**What you have to do**:
Every line below that includes "kernels" counts toward the total. Report that total alone.

**The data**:
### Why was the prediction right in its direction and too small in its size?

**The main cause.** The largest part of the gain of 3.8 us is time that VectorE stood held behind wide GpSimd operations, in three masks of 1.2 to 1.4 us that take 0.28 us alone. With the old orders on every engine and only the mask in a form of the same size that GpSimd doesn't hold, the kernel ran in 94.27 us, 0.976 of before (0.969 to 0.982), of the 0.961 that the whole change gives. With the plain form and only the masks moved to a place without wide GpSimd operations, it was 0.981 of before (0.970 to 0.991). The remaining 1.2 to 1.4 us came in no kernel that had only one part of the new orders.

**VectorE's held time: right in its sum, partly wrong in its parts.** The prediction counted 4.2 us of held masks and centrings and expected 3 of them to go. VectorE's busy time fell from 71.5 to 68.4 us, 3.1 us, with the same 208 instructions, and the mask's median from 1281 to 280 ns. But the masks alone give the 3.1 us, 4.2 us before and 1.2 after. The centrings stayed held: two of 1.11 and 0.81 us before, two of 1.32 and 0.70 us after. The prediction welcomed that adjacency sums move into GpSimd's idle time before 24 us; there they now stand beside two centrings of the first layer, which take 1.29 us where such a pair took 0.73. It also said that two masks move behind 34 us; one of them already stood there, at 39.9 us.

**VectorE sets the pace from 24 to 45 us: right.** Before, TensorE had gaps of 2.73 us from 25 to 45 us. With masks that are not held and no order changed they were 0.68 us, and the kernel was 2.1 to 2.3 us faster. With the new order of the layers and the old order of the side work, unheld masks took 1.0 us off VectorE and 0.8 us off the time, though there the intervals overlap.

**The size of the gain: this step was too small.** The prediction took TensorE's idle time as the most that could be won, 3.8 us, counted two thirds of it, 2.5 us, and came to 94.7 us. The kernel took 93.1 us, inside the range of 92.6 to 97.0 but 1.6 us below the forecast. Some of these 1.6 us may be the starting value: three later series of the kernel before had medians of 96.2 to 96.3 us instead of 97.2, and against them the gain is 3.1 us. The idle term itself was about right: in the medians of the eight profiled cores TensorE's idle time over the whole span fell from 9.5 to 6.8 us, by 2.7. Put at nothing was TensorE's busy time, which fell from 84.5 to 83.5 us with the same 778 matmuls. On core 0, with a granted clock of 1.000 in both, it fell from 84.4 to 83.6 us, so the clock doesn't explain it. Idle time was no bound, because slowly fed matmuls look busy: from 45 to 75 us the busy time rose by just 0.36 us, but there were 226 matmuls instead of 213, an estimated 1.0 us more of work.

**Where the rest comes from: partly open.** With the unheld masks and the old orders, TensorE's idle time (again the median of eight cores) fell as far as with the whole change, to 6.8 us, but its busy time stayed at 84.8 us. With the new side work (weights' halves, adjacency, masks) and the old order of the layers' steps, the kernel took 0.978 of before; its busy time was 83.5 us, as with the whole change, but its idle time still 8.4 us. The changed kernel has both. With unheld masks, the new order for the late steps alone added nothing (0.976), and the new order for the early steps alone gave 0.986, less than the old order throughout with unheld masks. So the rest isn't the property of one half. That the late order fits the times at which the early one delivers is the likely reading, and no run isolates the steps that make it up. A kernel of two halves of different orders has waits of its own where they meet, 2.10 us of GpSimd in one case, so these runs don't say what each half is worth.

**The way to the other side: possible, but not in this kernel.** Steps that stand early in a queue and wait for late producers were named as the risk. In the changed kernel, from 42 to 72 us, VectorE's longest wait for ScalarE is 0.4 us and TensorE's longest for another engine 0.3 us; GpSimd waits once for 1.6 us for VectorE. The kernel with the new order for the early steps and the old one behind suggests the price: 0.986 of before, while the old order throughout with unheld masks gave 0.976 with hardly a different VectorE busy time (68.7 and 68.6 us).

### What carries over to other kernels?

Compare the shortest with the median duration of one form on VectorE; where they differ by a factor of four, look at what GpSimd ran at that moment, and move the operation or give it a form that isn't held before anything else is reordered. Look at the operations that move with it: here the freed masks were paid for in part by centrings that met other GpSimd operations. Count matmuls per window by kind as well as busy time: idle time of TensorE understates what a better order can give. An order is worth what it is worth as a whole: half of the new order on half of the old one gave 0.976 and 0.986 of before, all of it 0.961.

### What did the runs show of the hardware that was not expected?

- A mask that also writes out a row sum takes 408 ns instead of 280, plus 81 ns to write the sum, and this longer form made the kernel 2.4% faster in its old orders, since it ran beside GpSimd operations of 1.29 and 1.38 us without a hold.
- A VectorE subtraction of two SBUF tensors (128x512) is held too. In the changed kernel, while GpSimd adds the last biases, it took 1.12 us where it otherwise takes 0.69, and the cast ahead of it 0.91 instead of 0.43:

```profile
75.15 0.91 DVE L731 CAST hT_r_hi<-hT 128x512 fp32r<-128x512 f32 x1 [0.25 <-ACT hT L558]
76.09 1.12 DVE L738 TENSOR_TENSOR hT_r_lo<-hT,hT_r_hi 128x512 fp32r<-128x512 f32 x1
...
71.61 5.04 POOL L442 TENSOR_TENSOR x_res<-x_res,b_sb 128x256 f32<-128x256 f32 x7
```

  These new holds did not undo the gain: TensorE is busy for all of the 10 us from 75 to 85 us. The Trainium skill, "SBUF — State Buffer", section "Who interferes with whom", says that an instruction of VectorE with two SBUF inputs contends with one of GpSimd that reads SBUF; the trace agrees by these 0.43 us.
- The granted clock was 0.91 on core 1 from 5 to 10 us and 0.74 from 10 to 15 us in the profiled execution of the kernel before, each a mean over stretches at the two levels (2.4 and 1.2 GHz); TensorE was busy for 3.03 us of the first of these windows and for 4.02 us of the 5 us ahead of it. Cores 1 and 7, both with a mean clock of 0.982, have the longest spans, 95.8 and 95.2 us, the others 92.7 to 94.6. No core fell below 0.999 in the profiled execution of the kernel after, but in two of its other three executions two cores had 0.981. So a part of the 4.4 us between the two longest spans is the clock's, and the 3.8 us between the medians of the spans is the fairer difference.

* * *

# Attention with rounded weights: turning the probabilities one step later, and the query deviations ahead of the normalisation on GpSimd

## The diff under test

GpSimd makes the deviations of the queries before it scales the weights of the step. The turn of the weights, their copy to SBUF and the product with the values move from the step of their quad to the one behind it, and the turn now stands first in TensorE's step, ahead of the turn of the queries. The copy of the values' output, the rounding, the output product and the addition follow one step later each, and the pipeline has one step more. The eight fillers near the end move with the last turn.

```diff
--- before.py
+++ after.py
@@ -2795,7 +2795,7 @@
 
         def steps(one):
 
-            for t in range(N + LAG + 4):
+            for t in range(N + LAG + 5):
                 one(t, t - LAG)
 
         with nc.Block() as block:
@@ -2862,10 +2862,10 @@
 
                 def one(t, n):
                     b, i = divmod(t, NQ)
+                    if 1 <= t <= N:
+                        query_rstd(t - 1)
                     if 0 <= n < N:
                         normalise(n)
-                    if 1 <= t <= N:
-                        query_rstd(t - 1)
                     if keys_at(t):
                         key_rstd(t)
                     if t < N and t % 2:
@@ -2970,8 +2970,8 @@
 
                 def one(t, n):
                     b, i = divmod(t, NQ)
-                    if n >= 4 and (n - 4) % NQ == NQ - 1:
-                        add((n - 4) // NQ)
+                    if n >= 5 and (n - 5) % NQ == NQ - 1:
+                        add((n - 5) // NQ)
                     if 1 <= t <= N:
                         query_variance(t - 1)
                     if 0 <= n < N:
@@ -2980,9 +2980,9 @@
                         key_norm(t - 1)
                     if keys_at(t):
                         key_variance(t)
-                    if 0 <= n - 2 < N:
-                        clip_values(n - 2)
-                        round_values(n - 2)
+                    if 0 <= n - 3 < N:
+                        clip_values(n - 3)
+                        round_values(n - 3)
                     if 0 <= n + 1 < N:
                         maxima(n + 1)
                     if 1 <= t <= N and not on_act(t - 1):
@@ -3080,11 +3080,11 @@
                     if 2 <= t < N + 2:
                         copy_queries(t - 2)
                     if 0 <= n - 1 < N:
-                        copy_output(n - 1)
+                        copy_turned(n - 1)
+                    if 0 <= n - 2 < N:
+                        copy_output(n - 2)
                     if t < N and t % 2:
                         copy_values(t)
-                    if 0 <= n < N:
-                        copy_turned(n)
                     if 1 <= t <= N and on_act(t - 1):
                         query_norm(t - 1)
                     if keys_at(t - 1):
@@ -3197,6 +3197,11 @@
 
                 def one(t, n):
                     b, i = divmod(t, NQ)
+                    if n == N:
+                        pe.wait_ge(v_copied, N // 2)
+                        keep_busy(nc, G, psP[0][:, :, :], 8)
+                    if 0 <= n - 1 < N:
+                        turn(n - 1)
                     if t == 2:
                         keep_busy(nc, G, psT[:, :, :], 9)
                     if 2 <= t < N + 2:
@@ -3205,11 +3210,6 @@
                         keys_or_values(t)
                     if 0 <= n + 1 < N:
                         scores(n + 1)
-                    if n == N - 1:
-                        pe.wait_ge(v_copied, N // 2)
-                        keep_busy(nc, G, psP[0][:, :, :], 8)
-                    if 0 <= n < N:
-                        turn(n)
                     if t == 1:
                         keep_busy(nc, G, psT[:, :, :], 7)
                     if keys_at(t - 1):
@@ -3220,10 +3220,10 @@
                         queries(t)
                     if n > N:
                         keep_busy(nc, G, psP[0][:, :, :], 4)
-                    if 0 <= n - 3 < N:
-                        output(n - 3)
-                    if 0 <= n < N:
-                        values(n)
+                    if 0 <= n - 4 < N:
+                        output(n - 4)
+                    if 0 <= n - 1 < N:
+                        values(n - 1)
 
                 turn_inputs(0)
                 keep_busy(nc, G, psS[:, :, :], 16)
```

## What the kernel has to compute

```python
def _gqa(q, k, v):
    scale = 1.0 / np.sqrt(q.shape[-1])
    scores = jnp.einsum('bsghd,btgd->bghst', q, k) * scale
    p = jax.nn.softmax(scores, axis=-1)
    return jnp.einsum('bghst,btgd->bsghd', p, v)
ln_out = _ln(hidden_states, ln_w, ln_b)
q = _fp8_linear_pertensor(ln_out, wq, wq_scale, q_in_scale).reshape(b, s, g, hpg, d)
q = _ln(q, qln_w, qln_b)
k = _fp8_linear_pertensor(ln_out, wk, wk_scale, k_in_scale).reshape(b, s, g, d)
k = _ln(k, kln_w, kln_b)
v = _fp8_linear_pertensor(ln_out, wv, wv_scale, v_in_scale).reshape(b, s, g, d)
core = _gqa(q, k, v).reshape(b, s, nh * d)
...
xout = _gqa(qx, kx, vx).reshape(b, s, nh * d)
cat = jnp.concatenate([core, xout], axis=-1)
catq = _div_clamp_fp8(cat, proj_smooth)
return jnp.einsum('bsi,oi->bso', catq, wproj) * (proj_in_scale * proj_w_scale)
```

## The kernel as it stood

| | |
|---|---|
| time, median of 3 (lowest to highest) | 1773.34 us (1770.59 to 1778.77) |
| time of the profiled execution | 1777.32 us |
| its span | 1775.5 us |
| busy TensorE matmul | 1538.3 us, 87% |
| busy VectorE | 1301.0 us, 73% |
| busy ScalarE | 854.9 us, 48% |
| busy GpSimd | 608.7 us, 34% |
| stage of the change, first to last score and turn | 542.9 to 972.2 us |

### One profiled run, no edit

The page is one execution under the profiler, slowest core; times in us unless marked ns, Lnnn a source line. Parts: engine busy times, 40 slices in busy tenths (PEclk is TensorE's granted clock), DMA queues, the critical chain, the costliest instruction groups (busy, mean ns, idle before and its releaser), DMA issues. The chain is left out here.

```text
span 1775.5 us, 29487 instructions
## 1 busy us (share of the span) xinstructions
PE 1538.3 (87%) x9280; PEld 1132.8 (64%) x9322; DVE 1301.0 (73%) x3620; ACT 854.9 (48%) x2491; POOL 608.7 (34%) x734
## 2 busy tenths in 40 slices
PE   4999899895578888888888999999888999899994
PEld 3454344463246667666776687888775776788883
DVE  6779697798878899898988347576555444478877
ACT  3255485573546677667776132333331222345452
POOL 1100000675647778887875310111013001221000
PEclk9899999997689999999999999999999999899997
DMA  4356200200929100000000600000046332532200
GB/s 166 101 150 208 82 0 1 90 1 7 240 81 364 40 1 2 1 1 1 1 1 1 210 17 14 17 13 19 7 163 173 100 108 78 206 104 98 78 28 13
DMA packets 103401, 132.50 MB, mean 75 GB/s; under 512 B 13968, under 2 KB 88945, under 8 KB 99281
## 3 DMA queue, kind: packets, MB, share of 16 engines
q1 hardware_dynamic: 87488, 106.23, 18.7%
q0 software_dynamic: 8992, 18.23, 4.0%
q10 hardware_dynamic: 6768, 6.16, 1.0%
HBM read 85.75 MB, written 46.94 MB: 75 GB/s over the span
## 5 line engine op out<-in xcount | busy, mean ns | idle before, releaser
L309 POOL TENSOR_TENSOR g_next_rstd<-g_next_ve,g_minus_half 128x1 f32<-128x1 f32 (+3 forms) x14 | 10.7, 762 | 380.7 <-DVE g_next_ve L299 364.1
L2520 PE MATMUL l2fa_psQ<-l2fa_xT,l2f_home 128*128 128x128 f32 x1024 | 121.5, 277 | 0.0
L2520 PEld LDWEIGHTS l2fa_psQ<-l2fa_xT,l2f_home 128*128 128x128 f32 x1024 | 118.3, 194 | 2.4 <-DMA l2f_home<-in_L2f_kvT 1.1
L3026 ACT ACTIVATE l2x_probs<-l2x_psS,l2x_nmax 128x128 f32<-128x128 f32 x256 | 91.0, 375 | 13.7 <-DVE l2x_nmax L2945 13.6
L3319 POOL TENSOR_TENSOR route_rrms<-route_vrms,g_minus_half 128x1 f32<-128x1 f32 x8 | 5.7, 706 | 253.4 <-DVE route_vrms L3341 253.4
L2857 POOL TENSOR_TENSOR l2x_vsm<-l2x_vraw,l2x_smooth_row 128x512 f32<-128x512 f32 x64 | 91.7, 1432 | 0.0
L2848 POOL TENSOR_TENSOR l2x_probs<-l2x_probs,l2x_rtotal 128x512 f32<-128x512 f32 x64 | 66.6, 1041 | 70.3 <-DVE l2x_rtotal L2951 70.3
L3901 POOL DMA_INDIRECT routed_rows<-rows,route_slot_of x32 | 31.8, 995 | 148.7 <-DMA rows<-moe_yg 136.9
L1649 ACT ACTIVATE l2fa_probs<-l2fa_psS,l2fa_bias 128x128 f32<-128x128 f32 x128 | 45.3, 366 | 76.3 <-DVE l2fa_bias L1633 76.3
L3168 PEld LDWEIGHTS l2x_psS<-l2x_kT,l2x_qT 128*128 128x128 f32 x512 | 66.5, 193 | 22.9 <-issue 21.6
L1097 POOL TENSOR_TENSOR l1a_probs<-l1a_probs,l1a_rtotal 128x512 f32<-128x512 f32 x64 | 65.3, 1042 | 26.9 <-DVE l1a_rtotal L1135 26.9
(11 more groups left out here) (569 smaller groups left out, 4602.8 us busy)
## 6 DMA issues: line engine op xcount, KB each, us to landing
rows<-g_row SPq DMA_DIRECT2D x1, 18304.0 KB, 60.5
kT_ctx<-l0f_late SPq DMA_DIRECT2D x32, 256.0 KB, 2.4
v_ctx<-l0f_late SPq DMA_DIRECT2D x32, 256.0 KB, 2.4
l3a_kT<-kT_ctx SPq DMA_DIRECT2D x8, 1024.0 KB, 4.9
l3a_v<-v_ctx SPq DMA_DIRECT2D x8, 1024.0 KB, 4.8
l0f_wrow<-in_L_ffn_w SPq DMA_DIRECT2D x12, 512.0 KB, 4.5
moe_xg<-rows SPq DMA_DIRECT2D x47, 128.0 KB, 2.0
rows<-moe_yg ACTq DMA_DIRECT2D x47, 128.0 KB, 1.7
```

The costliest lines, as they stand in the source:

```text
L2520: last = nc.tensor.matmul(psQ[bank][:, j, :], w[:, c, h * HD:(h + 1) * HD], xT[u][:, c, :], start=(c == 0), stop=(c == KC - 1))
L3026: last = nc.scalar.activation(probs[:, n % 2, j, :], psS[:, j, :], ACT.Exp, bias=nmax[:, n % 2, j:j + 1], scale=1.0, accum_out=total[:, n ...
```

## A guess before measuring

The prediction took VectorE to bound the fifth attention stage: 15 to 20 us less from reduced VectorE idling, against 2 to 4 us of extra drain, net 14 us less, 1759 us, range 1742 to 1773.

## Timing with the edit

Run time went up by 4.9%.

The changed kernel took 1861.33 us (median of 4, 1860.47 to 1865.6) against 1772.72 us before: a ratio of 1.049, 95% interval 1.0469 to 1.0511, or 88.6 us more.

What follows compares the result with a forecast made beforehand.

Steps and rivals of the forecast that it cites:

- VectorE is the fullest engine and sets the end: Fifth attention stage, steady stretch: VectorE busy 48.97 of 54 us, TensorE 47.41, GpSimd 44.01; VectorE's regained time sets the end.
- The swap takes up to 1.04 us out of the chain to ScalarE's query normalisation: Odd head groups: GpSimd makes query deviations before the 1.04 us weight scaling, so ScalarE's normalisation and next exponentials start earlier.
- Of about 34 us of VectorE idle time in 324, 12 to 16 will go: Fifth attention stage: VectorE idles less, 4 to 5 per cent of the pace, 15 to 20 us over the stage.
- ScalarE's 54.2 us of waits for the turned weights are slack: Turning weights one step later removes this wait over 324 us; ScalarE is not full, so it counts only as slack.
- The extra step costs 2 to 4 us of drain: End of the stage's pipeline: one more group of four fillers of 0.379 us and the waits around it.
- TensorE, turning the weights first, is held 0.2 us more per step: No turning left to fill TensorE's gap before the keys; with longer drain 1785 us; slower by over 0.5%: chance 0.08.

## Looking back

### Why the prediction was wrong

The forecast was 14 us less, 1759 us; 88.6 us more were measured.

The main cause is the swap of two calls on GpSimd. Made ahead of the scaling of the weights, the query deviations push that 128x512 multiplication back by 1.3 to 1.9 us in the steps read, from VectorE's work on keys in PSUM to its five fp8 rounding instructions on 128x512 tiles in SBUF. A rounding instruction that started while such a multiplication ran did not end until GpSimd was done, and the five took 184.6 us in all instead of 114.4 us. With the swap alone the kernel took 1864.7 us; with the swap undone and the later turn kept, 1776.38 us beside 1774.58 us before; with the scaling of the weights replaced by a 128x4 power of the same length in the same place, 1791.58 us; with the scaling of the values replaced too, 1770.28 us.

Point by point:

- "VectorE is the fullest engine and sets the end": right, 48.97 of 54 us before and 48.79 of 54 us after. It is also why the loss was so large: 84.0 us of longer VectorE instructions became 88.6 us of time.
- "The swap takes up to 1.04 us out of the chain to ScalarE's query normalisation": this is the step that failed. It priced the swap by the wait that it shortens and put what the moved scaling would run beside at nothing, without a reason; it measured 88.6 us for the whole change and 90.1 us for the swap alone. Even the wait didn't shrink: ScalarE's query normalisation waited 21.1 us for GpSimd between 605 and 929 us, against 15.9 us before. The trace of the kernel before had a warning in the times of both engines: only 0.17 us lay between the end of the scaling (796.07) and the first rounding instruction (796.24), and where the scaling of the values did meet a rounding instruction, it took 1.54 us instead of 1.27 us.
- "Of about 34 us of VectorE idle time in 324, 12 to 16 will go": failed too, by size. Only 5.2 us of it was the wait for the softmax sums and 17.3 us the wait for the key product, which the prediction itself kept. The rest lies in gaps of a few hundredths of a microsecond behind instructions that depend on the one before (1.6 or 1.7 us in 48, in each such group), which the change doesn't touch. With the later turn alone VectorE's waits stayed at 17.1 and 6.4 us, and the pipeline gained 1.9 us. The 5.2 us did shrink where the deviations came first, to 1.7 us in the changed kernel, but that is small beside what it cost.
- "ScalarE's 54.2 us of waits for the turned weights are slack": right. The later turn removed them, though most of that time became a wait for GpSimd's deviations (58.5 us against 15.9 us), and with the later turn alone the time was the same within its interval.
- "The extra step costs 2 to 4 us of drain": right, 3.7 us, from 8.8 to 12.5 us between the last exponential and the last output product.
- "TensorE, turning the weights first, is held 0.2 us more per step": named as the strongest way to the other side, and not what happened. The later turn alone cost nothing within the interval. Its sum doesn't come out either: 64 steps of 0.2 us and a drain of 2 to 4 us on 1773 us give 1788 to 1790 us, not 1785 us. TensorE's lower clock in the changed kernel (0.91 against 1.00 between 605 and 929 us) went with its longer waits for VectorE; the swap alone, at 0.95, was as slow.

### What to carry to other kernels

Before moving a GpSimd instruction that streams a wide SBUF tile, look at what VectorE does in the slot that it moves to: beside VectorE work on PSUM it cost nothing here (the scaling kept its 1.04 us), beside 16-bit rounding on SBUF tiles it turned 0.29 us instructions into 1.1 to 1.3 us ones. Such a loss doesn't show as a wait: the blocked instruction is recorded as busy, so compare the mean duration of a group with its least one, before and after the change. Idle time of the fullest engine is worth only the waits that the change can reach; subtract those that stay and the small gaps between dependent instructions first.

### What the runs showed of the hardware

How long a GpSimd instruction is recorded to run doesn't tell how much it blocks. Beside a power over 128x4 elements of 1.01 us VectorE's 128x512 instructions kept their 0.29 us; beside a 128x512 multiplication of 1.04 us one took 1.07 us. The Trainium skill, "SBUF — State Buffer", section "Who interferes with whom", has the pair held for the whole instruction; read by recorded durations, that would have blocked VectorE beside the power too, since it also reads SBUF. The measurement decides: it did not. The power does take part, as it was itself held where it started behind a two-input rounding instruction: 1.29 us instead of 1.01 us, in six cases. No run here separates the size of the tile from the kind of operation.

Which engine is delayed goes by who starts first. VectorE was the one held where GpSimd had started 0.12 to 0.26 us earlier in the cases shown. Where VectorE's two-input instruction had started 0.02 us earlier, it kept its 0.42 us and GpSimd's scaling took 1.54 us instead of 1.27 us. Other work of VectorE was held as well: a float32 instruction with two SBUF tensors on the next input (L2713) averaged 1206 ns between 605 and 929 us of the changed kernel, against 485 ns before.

**Answer box**:
2